1
votes

I have parquet files in S3 created using different sources. They have the same schema. 1 is created using Athena CTAS. Another is created using AWS Glue/Spark.

The files created by Glue looks like:

enter image description here

Athena CTAS ones looks like:

enter image description here

I tried copying the files that are in missing partitions into another folder then use a Glue crawler and Glue can detect that. But it cannot seem to detect these partitions when everything is put together. Why is that? Do I need to process all the data using 1 method for this to work?

2
Do Athena and the Glue/Spark job write files to the same partition location?ya2410

2 Answers

2
votes

If you have added data to a new partition Glue should detect it if the schema matches.

You could try doing it manually with Athena and see if that works. Hopefully it will at least give you a helpful error.

ALTER TABLE orders ADD
  PARTITION (dt = '2016-05-14', country = 'IN') LOCATION 's3://mystorage/path/to/INDIA_14_May_2016'
  PARTITION (dt = '2016-05-15', country = 'IN') LOCATION 's3://mystorage/path/to/INDIA_15_May_2016';

source: https://docs.aws.amazon.com/athena/latest/ug/alter-table-add-partition.html

You could also try loading and printing the schema for both partitions and see if something is off?

Without more specifics, Ex. examples of how you are actually partitioning, I don't think I can help much more.

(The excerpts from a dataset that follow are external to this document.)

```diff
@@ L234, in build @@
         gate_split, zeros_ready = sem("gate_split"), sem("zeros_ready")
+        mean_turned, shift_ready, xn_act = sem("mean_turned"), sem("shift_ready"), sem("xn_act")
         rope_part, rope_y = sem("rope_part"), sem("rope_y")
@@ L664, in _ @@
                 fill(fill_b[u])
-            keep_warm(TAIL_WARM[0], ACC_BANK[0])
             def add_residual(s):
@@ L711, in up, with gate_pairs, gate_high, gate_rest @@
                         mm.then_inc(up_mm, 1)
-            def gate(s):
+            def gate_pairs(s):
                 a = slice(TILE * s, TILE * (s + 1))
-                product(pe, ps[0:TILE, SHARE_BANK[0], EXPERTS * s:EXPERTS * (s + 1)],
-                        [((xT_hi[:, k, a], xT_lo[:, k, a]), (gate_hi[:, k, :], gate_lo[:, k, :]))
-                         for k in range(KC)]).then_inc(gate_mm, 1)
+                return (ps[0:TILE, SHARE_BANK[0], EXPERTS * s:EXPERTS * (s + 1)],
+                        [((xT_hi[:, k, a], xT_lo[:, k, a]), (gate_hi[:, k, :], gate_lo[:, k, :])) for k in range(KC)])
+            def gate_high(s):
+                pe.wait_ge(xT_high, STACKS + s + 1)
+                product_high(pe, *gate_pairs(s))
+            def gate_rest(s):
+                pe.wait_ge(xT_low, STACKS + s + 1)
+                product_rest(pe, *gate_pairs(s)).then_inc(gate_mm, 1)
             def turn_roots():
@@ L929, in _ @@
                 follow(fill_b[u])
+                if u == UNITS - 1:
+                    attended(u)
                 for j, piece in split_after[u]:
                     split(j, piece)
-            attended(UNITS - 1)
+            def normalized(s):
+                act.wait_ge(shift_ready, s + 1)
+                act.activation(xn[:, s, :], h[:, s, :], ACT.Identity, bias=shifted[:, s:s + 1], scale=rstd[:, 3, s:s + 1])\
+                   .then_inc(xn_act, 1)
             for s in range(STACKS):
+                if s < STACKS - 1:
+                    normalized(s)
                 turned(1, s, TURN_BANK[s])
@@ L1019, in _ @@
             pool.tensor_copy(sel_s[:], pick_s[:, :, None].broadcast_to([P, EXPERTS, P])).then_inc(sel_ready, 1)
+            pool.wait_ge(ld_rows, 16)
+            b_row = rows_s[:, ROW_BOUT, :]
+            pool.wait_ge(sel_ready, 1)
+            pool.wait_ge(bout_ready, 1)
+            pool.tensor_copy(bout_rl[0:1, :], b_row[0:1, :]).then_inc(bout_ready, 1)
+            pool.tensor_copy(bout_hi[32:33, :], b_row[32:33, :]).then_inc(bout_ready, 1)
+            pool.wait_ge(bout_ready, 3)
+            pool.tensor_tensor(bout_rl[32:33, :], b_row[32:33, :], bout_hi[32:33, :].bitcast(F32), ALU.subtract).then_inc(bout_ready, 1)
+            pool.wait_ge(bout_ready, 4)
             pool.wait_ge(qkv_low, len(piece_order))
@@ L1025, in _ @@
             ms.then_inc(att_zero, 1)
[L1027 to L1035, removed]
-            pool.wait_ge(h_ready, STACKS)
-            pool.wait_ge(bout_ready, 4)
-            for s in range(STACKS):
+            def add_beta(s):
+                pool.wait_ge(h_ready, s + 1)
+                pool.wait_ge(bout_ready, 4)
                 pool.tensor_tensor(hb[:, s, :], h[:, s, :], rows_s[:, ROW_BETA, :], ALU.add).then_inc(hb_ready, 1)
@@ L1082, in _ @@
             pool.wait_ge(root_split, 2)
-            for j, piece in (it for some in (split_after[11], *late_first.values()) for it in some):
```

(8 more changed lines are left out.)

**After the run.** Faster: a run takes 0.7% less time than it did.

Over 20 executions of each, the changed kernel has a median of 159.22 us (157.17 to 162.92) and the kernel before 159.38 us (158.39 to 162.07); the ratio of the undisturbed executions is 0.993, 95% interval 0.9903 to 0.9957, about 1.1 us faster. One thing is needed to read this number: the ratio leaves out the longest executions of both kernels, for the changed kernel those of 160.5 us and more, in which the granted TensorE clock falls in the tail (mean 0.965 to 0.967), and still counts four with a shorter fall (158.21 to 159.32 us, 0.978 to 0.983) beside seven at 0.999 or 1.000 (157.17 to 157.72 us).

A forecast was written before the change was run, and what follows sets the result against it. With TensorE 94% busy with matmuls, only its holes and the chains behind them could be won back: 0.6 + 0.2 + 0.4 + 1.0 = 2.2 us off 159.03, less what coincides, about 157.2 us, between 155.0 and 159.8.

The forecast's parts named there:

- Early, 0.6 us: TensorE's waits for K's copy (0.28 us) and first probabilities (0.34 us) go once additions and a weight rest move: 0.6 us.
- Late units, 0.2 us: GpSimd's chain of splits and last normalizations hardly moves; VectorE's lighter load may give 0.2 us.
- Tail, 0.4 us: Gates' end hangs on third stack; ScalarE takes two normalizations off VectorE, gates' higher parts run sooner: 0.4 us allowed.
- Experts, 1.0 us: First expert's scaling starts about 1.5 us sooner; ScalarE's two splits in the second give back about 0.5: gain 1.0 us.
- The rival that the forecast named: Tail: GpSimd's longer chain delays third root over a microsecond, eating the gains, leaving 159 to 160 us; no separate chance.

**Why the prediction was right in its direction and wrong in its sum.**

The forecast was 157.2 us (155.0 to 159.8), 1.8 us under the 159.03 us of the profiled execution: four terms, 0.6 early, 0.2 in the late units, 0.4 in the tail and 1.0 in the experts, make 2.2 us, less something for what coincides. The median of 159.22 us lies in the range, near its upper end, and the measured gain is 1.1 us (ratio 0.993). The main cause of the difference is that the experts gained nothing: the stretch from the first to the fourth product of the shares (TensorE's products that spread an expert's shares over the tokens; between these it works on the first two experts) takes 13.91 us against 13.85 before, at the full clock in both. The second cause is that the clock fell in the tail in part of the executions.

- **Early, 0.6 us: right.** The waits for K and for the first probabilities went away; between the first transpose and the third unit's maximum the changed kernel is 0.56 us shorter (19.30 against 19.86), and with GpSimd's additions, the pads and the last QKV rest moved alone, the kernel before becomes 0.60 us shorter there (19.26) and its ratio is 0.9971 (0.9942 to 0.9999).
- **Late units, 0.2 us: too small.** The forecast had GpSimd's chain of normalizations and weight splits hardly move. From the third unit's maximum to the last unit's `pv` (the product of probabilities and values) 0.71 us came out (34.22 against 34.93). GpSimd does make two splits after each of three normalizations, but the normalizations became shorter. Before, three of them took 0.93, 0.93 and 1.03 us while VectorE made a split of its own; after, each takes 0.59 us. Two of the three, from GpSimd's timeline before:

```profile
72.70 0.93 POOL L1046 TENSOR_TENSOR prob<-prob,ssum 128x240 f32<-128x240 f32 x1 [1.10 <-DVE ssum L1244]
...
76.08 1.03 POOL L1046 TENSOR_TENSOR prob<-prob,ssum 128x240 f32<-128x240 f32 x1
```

You should try to come up with a more reproducible example.

1
votes

Ok, I found the issue. 2 main issues

  • Athena output bigint while spark output int
  • Some columns have different case like: countryname vs countryName

One useful tip is to either printSchema of each partition and compare using diff. Or check AWS Glue Data Catalog table partition and see the difference in partitions there.